El Gobierno español no ha sabido convencer al chileno de que no tenía verdaderamente margen de maniobra. Quizá porque, temiendo ver cuestionada la credibilidad de su viaje al centro, no ha osado utilizar el poco de que disponía. Los propios chilenos han revelado que el argumento de Aznar ha sido que la oposición cerrada de los socialistas hacía imposible cualquier salida diferente a la de dejar actuar a los jueces. En cualquier caso, el Gobierno, pese a que se lo sugirió a la parte chilena, no dio el paso de consultar al Consejo de Estado sobre un arbitraje bilateral con Chile -prácticamente imposible- por no contar con el apoyo del PSOE. Ésta debía haber sido una cuestión de Estado, como tantas otras, pero el ambiente político no propicia el consenso.

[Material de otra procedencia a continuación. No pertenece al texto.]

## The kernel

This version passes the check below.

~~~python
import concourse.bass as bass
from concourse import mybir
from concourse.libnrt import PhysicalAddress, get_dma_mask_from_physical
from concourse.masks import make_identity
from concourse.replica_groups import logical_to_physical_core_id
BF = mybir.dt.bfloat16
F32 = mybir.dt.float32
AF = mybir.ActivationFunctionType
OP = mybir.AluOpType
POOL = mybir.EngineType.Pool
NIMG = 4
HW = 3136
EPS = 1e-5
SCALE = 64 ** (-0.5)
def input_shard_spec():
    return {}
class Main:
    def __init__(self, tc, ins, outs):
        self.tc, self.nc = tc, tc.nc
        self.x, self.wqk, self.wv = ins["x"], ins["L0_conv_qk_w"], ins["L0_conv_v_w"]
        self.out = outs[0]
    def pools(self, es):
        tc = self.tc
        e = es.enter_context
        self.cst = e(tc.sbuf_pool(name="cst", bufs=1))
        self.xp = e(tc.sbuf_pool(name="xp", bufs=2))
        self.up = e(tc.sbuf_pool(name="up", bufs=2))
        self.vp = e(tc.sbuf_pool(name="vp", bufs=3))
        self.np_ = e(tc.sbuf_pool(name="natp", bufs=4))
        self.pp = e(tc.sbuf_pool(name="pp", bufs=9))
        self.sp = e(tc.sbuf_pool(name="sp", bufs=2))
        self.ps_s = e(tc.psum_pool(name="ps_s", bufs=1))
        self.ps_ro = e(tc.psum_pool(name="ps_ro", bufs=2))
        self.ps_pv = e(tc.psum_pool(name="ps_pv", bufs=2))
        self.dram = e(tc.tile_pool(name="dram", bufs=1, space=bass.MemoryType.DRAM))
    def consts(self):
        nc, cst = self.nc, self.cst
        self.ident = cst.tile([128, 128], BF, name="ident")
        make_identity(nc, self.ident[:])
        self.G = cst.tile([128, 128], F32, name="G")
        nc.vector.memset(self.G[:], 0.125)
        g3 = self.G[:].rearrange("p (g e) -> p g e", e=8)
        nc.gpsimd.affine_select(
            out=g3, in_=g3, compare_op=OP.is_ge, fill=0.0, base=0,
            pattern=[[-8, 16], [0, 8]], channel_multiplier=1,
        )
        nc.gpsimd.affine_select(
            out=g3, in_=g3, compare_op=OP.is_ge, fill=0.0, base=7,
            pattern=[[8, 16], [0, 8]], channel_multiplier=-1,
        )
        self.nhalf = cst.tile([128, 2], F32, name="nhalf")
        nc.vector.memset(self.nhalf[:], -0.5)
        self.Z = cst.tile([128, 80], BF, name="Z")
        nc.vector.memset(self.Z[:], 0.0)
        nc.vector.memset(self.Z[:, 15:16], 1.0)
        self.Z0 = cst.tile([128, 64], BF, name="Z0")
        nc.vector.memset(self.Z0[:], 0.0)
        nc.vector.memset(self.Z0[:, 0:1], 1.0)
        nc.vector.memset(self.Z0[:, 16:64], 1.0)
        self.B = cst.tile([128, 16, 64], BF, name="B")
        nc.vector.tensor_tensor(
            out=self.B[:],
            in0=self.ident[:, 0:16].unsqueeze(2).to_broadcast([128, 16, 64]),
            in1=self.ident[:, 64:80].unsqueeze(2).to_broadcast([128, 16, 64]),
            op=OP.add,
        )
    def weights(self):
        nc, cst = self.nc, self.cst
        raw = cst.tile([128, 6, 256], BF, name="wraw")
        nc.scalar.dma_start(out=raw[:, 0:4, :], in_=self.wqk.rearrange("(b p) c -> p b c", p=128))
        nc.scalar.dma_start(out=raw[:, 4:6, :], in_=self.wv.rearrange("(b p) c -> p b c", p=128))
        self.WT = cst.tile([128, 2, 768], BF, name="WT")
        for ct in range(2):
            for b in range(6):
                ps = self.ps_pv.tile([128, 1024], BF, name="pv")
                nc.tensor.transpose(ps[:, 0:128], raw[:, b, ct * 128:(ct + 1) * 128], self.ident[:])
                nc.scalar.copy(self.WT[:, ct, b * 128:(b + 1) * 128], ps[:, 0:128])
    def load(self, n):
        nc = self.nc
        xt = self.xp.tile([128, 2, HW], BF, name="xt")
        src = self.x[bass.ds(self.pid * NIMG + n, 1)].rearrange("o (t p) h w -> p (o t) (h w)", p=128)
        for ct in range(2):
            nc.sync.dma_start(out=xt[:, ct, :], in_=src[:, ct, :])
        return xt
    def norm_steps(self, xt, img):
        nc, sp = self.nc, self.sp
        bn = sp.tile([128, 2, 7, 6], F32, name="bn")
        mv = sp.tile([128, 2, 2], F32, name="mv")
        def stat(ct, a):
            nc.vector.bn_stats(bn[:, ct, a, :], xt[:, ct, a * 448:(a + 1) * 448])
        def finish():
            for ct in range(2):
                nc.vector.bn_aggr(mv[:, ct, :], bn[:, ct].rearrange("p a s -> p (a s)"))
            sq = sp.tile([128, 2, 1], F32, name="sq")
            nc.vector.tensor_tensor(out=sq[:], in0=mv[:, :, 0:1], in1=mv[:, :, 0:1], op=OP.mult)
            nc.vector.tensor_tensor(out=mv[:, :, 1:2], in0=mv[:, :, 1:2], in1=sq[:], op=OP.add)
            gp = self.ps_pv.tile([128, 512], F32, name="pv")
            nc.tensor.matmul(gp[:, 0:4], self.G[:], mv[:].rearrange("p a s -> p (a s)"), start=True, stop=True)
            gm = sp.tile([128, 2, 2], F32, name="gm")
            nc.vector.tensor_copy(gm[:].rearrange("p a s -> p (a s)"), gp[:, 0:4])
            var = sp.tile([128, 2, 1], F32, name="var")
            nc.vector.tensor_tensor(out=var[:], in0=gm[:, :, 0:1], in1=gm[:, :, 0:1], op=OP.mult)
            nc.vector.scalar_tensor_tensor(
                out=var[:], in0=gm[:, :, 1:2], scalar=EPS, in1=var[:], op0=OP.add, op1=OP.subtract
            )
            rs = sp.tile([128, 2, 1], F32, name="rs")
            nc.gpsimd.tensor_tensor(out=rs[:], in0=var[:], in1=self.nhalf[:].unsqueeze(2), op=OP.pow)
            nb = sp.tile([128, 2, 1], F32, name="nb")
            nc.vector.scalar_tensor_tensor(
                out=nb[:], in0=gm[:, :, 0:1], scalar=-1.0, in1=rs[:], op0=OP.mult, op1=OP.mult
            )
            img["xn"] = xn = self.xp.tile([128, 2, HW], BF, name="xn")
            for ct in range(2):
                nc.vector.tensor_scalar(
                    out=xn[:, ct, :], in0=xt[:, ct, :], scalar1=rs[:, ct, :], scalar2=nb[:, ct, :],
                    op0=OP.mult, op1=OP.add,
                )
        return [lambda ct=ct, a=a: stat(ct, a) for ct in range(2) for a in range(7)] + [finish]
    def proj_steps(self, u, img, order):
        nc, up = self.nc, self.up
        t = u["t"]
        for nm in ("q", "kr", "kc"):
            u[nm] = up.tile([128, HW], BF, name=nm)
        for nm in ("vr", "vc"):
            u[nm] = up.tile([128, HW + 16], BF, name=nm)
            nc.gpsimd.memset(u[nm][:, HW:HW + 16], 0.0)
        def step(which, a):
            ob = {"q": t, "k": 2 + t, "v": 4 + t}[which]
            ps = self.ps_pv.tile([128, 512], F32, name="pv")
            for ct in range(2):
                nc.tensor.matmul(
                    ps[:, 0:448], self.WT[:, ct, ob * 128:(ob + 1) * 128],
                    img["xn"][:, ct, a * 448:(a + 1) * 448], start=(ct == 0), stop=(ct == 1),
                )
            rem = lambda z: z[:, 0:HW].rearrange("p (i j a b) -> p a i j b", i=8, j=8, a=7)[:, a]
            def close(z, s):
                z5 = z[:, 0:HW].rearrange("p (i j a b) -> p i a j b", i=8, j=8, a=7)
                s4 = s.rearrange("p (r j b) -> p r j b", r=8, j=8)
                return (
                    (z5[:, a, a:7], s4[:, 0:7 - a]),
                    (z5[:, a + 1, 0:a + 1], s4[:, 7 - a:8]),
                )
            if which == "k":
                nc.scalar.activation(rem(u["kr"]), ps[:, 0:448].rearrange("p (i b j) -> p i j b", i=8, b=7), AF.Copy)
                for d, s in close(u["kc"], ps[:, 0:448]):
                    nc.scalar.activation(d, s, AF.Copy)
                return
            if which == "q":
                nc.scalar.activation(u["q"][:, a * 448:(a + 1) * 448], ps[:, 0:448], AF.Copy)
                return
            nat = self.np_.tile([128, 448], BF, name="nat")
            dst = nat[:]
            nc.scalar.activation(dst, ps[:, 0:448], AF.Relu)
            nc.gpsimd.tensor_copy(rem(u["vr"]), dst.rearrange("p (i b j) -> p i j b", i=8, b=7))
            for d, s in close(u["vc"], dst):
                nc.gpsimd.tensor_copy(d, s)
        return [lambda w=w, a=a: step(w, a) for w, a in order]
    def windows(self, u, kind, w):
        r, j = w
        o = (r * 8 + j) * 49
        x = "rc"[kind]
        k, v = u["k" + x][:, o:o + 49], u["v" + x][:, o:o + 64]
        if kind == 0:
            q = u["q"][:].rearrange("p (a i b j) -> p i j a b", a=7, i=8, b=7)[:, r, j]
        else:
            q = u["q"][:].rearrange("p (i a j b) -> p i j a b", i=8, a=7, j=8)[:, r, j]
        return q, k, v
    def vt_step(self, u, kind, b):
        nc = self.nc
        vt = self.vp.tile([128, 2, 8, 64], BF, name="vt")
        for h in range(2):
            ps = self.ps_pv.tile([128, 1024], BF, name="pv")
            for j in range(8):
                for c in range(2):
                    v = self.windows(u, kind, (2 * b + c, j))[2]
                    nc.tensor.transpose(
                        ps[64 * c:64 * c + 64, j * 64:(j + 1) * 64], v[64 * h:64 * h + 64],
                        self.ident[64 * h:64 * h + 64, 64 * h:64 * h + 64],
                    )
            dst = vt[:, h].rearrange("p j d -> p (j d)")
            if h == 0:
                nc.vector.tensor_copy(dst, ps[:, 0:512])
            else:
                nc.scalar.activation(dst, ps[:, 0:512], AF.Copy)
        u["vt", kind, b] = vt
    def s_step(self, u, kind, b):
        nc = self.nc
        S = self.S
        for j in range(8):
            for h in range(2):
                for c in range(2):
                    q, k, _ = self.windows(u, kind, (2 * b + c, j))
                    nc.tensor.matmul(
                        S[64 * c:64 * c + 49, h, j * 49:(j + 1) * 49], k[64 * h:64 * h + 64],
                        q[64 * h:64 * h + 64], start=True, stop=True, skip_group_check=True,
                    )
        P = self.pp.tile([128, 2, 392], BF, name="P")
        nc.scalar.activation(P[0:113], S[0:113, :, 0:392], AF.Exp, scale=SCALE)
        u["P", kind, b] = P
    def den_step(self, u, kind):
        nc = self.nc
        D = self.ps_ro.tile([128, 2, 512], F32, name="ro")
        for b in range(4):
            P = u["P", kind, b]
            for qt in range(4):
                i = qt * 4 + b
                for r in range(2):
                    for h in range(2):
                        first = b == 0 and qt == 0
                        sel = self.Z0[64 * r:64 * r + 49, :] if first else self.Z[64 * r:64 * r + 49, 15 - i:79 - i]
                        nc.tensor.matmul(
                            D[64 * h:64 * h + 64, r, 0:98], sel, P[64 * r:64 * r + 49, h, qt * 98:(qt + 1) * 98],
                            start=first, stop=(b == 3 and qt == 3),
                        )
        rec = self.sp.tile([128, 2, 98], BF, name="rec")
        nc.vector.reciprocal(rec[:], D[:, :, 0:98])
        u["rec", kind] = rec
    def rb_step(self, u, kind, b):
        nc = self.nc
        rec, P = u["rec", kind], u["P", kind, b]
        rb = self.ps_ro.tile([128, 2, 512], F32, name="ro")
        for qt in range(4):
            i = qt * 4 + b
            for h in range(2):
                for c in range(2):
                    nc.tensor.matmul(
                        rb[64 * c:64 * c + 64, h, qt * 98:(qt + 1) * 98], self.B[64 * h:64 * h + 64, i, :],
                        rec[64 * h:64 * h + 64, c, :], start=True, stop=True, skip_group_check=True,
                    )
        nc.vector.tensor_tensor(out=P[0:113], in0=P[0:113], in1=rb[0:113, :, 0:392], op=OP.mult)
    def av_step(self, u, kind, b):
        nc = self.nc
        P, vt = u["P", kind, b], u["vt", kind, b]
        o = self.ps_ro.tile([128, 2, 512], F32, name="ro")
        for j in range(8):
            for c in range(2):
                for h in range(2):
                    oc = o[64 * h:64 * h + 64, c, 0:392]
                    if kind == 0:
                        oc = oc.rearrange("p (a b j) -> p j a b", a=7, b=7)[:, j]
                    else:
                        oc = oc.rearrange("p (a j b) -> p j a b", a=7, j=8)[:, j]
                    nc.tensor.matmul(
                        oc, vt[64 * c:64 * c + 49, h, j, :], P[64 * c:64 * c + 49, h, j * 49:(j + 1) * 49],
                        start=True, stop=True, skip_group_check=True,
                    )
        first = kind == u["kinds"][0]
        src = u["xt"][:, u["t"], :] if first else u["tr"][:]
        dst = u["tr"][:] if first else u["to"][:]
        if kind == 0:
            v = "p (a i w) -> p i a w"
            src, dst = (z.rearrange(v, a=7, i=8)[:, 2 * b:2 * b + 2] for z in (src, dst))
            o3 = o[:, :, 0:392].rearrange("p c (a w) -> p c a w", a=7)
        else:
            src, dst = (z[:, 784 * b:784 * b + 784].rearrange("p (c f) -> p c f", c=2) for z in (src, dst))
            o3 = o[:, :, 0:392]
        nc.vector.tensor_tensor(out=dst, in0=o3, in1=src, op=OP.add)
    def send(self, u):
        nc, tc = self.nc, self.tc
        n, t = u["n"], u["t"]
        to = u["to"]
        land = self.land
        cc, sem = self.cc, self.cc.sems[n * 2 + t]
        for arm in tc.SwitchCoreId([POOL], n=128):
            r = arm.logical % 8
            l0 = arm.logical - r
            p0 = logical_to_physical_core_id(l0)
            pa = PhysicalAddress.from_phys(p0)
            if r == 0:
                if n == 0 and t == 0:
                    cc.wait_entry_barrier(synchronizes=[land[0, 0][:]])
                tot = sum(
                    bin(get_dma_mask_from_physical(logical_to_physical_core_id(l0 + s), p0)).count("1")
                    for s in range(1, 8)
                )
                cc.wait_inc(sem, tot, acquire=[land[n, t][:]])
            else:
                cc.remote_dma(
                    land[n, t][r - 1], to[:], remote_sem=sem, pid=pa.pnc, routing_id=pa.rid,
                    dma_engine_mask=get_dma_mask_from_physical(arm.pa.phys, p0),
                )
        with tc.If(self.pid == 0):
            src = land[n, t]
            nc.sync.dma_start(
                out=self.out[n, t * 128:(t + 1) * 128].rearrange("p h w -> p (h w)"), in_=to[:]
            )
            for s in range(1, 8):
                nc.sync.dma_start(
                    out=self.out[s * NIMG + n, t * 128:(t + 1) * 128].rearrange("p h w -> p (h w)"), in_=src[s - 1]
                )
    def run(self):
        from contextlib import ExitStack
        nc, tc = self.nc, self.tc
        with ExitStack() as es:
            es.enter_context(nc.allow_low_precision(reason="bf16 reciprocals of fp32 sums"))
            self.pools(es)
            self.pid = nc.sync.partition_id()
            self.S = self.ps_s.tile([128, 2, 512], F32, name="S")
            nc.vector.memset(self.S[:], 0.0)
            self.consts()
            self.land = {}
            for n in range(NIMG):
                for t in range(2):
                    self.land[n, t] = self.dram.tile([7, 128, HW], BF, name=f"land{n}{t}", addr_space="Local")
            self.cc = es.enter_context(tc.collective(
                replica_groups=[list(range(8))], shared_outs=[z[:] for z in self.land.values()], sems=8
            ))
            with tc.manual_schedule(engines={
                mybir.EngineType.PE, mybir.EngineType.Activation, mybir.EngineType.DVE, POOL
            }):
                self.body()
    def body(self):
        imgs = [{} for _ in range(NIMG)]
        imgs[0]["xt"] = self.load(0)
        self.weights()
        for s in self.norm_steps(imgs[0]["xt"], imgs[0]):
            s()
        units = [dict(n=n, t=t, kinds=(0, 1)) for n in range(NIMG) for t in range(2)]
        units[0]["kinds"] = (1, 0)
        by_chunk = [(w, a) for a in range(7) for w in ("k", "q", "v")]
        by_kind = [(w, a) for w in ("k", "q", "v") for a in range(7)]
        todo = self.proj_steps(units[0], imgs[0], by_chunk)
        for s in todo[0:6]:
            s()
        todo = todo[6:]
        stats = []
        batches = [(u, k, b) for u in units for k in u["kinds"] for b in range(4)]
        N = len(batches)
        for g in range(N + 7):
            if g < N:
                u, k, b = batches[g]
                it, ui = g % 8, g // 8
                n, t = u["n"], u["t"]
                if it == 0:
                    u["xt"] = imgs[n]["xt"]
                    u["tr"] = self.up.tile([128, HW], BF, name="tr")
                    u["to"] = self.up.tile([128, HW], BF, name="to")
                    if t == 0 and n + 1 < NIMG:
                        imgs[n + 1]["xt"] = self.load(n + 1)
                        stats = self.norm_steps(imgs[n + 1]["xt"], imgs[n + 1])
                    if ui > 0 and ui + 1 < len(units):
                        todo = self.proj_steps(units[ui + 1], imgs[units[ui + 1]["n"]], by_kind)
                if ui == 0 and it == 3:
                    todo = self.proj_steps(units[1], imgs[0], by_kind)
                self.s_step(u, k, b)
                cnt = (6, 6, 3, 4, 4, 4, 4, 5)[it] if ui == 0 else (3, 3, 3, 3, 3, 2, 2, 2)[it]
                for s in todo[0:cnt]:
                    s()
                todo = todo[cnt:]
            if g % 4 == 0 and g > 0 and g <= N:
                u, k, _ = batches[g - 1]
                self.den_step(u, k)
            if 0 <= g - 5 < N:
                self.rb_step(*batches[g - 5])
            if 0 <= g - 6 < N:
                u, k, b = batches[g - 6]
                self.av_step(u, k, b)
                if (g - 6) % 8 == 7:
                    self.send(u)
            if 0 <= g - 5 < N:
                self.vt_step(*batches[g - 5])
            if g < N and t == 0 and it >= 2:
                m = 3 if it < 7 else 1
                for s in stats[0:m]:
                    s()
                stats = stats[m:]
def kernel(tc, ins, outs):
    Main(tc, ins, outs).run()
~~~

La sentencia de los lores previa a esta vista ha acotado sobremanera la demanda de extradición, limitando las causas contra Pinochet a unos 60 crímenes de tortura cometidos después de la firma del convenio en 1988. Pero, con cualquier desenlace, lo ocurrido constituye en sí un progreso en la lucha contra la impunidad de los crímenes contra la humanidad. Ahora bien, los problemas creados y las susceptibilidades despertadas refuerzan la urgencia de poner en pie esa Corte Penal Internacional (CPI) prevista en el tratado firmado en Roma en julio del año pasado, poco antes de la detención de Pinochet en Londres. El tiempo corre deprisa en contra de todos los Pinochet del mundo.